For GPU Databases of today, the big challenge is doing JOINS

Recent years have seen massive shifts in both technology and use case as databases have re-invented themselves. From clustered servers to in-memory solutions and NoSQL, the emphasis has largely focused on analytics. The growth of datasets along with pressing need to reduce query times has triggered yet another major evolution in how data is processed.

The trend today is to use innovative hardware accelerators like Graphics Processor Units (GPUs) that can run SQL queries on multi-billion row data sets in milliseconds.

GPU Accelerated Database - Easy Concept, Tough Implementation:

The concept is simple enough – use the massive parallelism of GPUs to achieve massive data processing acceleration. Fine in theory but the reality is more complex. The need for data to be in GPU memory limited database size and shuttling data on and off the GPU undoes much of the performance gains.

Today these problems have mostly been figured out by majority of GPU Database vendors. But one challenge remains that only one vendor has tackled properly and that is fast SQL joins on GPU.

JOINS – The Achilles Heel of GPU Databases

The biggest hurdle for GPU Databases has been figuring out how to achieve parallel processing and that is extremely challenging when it comes to JOIN operations. JOINs, establish a relationship between two tables of data and are critical to meaningful analytics.

Traditional approaches for running JOINs were designed years ago for single-core CPUs and are not well suited for the hundreds of thousands of cores in a GPU system. Figuring out how to effectively parallelize JOINs has been the holy grail of GPU database development in the last several years.
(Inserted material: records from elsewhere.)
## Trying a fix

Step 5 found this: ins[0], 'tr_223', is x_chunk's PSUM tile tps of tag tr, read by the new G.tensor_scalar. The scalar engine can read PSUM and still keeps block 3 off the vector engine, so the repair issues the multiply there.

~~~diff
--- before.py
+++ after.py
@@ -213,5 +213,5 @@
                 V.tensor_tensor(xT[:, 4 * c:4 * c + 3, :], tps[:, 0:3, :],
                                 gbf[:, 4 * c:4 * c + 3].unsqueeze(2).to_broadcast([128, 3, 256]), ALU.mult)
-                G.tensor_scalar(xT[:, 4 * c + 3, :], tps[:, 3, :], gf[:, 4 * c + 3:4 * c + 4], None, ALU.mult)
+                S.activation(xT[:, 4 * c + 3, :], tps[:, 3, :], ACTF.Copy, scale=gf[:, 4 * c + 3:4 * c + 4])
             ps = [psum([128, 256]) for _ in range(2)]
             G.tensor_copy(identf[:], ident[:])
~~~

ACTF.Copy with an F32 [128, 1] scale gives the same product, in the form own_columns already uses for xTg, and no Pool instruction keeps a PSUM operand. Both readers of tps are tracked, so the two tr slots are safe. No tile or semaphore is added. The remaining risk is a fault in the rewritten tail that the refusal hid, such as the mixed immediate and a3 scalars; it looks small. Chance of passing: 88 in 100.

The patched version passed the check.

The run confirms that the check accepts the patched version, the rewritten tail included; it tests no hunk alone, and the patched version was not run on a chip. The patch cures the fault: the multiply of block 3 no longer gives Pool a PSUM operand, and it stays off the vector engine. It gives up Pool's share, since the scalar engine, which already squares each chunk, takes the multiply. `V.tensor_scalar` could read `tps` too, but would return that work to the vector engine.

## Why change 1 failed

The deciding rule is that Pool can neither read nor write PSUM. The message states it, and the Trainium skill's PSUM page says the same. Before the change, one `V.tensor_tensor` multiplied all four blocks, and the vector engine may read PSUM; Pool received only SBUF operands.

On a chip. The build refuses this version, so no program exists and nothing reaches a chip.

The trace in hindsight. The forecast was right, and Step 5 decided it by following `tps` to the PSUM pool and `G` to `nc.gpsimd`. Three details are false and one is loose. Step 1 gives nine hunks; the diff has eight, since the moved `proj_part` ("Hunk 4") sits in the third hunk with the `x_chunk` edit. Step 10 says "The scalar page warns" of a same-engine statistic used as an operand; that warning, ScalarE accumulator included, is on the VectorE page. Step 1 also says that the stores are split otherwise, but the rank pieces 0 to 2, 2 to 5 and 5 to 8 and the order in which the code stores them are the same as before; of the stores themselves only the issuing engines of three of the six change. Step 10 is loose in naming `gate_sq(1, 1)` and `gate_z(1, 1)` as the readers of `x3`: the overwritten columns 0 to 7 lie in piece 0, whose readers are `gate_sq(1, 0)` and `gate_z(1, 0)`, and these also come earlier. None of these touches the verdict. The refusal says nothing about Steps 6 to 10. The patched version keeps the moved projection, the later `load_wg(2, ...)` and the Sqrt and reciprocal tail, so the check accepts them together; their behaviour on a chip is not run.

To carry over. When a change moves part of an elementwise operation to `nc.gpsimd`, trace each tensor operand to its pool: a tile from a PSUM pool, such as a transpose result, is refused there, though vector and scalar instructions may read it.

To understand the challenge and the solution, please realize that the nature of GPUs is not to have each core independent of the other cores. In fact, cores are grouped in chunks, typically in the order of 64 at a time, with each chunk running the same instructions.
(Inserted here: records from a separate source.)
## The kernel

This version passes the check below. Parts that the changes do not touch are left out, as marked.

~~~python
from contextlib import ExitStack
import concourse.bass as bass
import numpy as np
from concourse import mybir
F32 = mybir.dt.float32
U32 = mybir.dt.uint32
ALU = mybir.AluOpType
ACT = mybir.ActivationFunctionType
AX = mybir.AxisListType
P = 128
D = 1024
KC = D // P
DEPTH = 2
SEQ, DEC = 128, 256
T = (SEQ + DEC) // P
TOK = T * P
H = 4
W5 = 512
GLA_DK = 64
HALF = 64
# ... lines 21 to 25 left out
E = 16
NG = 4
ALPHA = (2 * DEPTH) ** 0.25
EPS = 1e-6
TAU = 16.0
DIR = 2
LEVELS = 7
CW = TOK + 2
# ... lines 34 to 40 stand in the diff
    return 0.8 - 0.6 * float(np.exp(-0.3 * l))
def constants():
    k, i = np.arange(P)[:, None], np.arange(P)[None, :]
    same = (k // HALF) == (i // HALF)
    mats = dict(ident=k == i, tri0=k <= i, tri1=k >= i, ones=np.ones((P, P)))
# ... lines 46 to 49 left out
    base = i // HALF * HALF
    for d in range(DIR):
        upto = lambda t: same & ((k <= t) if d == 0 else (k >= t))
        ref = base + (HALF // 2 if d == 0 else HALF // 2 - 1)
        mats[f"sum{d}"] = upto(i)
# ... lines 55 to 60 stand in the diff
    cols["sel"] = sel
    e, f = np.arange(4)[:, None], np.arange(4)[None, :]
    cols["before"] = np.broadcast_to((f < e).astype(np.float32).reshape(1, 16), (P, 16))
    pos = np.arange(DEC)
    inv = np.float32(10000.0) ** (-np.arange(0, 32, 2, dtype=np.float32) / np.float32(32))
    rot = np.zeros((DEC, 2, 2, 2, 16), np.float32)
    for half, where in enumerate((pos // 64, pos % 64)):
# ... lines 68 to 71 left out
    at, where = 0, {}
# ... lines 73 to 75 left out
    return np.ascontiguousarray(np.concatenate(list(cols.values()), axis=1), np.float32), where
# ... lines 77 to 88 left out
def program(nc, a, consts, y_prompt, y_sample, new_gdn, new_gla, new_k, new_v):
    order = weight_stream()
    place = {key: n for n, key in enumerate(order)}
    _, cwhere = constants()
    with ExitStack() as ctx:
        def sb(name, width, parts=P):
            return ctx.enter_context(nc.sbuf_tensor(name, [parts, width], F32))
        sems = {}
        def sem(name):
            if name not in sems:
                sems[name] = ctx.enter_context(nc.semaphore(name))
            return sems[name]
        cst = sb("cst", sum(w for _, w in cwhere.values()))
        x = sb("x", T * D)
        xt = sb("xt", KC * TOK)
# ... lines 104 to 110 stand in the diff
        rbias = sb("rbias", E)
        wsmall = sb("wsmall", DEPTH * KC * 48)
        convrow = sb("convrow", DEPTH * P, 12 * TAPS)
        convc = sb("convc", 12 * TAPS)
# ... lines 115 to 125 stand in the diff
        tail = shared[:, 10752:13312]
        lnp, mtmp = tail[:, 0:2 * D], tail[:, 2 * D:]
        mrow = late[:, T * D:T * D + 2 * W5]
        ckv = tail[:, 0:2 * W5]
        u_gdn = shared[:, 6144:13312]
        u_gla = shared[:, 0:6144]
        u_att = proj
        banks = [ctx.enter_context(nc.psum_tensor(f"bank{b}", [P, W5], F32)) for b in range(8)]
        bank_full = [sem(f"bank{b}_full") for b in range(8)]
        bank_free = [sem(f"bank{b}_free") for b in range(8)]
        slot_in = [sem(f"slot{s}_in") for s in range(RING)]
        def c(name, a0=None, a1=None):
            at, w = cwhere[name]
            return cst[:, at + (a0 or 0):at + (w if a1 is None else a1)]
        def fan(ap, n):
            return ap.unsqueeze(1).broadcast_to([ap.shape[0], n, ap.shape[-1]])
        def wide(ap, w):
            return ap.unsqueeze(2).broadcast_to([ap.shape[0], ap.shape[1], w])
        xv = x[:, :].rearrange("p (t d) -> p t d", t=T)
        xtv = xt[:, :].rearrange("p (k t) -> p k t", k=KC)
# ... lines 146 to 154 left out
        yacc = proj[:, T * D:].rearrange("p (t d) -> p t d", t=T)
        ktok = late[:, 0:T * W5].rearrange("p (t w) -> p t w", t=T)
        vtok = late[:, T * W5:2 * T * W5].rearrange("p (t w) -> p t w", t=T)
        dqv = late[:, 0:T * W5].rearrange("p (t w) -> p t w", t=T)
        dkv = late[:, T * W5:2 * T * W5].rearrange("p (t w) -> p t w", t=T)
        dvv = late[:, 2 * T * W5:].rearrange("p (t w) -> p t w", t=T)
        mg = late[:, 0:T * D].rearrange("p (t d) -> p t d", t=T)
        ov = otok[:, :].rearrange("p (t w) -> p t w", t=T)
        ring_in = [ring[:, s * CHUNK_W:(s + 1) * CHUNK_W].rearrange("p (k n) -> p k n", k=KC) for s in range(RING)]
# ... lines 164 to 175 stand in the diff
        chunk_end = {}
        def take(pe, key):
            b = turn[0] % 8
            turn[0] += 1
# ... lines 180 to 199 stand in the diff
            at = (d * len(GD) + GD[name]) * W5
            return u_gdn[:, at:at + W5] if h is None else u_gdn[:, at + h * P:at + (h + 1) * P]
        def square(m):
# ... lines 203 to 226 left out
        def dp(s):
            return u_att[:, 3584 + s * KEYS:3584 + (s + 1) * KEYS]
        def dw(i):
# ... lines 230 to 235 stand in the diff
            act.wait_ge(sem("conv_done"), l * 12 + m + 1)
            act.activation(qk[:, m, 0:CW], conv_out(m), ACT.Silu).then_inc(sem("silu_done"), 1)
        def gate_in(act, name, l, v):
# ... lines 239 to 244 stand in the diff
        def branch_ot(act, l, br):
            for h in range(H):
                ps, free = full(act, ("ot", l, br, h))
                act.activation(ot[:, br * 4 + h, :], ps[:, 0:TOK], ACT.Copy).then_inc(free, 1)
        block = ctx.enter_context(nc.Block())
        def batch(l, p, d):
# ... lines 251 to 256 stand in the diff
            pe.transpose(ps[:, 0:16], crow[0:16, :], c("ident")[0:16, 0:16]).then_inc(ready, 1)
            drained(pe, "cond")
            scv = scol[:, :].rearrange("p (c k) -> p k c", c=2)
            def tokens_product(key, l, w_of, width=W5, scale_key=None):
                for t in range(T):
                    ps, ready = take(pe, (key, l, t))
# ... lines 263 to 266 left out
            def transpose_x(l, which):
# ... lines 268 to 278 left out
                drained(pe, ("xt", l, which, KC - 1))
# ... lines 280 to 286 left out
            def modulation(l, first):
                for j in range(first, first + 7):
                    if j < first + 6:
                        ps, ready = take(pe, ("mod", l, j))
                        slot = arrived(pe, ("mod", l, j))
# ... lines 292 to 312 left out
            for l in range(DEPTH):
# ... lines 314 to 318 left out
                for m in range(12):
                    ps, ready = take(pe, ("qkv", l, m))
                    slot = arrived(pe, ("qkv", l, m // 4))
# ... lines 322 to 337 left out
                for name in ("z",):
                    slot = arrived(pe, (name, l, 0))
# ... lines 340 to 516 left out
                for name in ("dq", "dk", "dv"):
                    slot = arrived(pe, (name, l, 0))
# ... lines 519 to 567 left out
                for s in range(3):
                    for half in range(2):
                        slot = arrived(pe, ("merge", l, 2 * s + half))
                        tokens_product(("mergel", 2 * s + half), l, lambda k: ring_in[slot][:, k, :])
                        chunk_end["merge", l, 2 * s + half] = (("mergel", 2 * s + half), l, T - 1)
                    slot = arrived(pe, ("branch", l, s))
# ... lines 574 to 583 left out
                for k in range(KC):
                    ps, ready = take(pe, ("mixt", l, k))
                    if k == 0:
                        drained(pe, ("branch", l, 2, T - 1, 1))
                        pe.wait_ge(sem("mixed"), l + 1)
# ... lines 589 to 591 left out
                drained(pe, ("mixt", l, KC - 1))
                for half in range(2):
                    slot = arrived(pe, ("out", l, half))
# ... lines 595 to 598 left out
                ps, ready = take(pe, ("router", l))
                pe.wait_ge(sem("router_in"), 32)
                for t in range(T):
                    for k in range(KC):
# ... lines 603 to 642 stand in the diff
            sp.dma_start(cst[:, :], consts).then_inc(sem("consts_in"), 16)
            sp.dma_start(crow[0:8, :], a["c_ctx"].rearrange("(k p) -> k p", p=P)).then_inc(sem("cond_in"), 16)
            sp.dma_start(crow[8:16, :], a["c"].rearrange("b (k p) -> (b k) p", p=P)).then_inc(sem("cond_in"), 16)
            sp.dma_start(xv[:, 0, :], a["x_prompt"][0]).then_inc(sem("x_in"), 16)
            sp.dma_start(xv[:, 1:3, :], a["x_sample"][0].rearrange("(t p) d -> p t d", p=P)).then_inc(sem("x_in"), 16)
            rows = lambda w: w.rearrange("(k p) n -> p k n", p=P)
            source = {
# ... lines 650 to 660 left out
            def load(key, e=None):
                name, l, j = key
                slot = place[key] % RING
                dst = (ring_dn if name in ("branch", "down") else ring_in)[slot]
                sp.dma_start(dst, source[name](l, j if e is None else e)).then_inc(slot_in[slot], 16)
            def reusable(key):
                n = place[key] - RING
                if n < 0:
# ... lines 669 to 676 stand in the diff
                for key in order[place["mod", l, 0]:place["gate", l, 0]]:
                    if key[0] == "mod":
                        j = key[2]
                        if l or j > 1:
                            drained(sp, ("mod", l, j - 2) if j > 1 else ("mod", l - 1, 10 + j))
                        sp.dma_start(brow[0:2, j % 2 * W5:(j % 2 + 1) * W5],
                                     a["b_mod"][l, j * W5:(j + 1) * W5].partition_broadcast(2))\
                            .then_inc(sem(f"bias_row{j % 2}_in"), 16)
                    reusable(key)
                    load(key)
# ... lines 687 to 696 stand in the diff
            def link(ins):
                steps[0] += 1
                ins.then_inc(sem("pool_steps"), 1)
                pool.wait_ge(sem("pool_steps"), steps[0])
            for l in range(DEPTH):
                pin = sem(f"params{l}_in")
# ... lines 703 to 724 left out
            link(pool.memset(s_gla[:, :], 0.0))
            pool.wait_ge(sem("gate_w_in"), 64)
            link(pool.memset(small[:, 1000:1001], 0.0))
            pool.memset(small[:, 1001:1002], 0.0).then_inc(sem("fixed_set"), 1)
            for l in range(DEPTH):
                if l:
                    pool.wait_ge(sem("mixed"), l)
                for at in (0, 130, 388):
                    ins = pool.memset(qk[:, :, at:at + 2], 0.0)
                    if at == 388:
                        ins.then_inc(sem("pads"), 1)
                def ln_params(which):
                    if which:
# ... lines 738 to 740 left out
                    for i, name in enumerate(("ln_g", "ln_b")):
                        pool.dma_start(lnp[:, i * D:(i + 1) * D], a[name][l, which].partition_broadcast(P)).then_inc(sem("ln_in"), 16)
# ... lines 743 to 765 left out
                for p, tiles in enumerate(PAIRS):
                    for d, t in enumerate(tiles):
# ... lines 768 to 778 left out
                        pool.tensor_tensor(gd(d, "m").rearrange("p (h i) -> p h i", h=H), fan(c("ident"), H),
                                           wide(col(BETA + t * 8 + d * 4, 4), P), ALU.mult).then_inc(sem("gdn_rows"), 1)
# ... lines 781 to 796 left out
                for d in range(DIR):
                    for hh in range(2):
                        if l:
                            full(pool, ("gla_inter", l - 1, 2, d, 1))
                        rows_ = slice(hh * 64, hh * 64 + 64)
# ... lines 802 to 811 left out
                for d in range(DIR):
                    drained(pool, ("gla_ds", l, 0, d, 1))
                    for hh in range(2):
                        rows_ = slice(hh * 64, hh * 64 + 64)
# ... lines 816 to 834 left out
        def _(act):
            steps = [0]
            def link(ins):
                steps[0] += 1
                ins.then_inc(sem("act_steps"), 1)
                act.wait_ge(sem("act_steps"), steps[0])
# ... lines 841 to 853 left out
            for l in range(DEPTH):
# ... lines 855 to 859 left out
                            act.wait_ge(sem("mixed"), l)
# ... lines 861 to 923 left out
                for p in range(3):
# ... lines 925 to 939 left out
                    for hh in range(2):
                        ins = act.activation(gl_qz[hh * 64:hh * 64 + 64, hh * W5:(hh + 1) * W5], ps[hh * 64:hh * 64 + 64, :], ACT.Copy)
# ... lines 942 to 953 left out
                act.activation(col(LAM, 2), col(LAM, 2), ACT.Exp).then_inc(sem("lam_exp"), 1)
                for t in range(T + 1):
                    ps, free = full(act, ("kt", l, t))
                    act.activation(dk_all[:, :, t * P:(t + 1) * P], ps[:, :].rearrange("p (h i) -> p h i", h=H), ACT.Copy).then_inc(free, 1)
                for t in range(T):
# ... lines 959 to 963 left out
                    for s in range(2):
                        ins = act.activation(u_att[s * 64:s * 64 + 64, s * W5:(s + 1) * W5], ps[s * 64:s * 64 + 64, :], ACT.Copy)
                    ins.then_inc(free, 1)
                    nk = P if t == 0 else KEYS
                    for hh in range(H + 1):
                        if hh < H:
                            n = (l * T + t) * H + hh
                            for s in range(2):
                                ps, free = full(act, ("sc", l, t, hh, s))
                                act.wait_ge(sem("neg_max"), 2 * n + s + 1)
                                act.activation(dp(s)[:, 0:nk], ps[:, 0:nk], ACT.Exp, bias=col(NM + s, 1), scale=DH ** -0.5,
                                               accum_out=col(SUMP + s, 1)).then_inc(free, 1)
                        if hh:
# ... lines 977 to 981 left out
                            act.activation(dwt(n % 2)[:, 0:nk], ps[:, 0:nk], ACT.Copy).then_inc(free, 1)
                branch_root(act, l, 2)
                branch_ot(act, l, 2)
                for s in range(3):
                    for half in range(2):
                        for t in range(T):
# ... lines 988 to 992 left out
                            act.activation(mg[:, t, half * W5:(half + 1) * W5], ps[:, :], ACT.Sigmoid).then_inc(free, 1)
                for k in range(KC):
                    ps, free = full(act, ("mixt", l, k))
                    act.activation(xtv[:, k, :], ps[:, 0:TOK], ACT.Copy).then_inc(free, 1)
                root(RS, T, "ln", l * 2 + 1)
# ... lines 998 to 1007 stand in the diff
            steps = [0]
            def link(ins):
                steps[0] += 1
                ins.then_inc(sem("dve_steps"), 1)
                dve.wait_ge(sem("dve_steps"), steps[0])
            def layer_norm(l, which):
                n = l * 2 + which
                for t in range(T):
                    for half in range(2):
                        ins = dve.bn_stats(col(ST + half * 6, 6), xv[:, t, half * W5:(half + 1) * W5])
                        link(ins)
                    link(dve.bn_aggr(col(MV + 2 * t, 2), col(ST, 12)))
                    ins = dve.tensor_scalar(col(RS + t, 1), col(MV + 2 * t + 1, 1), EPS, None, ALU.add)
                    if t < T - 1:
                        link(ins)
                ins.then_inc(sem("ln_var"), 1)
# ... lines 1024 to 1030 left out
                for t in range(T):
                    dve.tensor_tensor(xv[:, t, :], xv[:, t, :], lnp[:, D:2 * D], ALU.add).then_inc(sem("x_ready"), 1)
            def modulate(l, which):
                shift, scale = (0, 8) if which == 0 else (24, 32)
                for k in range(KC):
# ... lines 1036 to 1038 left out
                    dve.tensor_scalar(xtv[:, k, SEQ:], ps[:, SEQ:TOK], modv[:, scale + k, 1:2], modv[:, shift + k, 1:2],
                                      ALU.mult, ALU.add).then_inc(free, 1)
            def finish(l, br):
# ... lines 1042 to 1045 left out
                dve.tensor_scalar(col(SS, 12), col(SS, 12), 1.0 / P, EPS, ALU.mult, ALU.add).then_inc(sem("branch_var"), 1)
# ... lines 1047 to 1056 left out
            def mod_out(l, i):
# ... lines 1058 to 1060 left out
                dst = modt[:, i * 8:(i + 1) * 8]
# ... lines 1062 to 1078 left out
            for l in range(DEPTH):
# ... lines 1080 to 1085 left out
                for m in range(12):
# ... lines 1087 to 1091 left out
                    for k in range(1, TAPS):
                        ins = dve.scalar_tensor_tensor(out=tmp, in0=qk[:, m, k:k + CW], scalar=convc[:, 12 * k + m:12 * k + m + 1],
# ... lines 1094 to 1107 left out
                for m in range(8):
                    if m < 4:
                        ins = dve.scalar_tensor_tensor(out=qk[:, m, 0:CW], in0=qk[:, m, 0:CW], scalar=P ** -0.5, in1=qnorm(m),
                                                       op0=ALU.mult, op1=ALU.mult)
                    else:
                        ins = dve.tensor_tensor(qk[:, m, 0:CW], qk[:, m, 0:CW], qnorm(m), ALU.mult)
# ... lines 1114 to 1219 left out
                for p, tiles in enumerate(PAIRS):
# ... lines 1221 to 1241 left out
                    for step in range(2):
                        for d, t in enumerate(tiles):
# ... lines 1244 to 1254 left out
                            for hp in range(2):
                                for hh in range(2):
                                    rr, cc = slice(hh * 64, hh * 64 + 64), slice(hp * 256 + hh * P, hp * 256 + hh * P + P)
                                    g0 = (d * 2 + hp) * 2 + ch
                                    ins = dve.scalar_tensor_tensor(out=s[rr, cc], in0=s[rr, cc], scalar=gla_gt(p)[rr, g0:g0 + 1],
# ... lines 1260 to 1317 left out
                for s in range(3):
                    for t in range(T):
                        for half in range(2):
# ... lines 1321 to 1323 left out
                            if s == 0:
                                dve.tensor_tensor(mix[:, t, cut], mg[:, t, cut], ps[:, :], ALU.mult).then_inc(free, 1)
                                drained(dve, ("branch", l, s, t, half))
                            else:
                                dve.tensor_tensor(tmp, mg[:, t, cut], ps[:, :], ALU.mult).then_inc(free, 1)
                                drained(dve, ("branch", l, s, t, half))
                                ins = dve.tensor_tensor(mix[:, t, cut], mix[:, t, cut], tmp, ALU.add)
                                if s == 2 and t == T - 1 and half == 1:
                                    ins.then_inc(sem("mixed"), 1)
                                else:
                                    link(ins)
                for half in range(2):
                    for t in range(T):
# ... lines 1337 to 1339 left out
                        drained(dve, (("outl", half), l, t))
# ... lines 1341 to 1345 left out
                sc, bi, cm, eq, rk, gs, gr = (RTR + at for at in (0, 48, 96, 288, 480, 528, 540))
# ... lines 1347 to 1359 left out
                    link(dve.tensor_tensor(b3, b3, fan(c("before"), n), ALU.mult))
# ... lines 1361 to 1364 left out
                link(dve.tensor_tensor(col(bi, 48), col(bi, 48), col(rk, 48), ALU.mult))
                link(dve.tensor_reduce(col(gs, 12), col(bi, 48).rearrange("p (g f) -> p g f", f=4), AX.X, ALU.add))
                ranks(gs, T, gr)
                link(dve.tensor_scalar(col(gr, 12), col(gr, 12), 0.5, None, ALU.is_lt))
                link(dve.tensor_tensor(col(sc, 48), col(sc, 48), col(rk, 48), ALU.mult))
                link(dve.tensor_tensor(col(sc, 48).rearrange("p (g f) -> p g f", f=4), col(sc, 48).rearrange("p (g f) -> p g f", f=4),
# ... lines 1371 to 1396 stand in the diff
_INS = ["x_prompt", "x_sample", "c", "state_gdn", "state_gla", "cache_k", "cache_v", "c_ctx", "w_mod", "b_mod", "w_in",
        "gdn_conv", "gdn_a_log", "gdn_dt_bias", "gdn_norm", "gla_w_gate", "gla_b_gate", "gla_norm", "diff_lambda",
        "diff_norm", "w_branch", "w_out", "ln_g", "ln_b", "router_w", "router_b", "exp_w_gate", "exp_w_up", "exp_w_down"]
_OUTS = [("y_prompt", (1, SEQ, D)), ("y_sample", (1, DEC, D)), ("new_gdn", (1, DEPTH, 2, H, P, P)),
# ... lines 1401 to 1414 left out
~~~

Brytlyt’s Unique Approach to JOINS

Brytlyt approached the parallelism challenge by devising a patent pending method that recursively separates rows containing a hit from rows that do not. It breaks up the first data set into equal blocks of data then distributes them to the many cores used for searching. For example, a dataset of 400,000 rows would be broken into blocks of 200 rows on a 2000-core GPU. Each GPU core then runs its own search on its own block of data in parallel with all the other cores, giving a huge boost in performance over the traditional CPU.

Empty blocks are discarded and the process repeated with the remainder of the blocks. Then the whole process is done over and over until only the relevant blocks remain. This is an easily scalable process, and the importance of that cannot be overestimated. 10 billion rows could be distributed over 100 GPUs, keeping the same block size, and so achieve the same cycle time.

In Conclusion:

Companies looking to get the most out of their GPU database need to understand how important JOINs are and if the vendors they are considering are proficient in this area.

An independent benchmark comparing Brytlyt with other GPU-based solutions had Brytlyt more than four times as fast as the next vendor. In fact, a billion row table was queried in only a few milliseconds, not only acing the competition by a good margin, but leaving traditional databases lagging far behind  with run times that were many hundreds of times slower.

This benchmark indicates the huge value of the Brytlyt solution. Millisecond queries change the way a user sees responsiveness; they’re well below the “threshold of irritation” where the response latency exceeds user comfort level (typically 2 to 5 seconds). Applying this to mobile marketing, for example, might mean the difference between a sale or a turnoff.

Brytlyt has a very scalable solution, capable of running JOINs on much larger data sets than the competition. It is PostgreSQL-based which means it is very easy to use and is feature rich. And it runs on GPU instances in the cloud so running a trial or setting up Brytlyt for your company is fast and easy!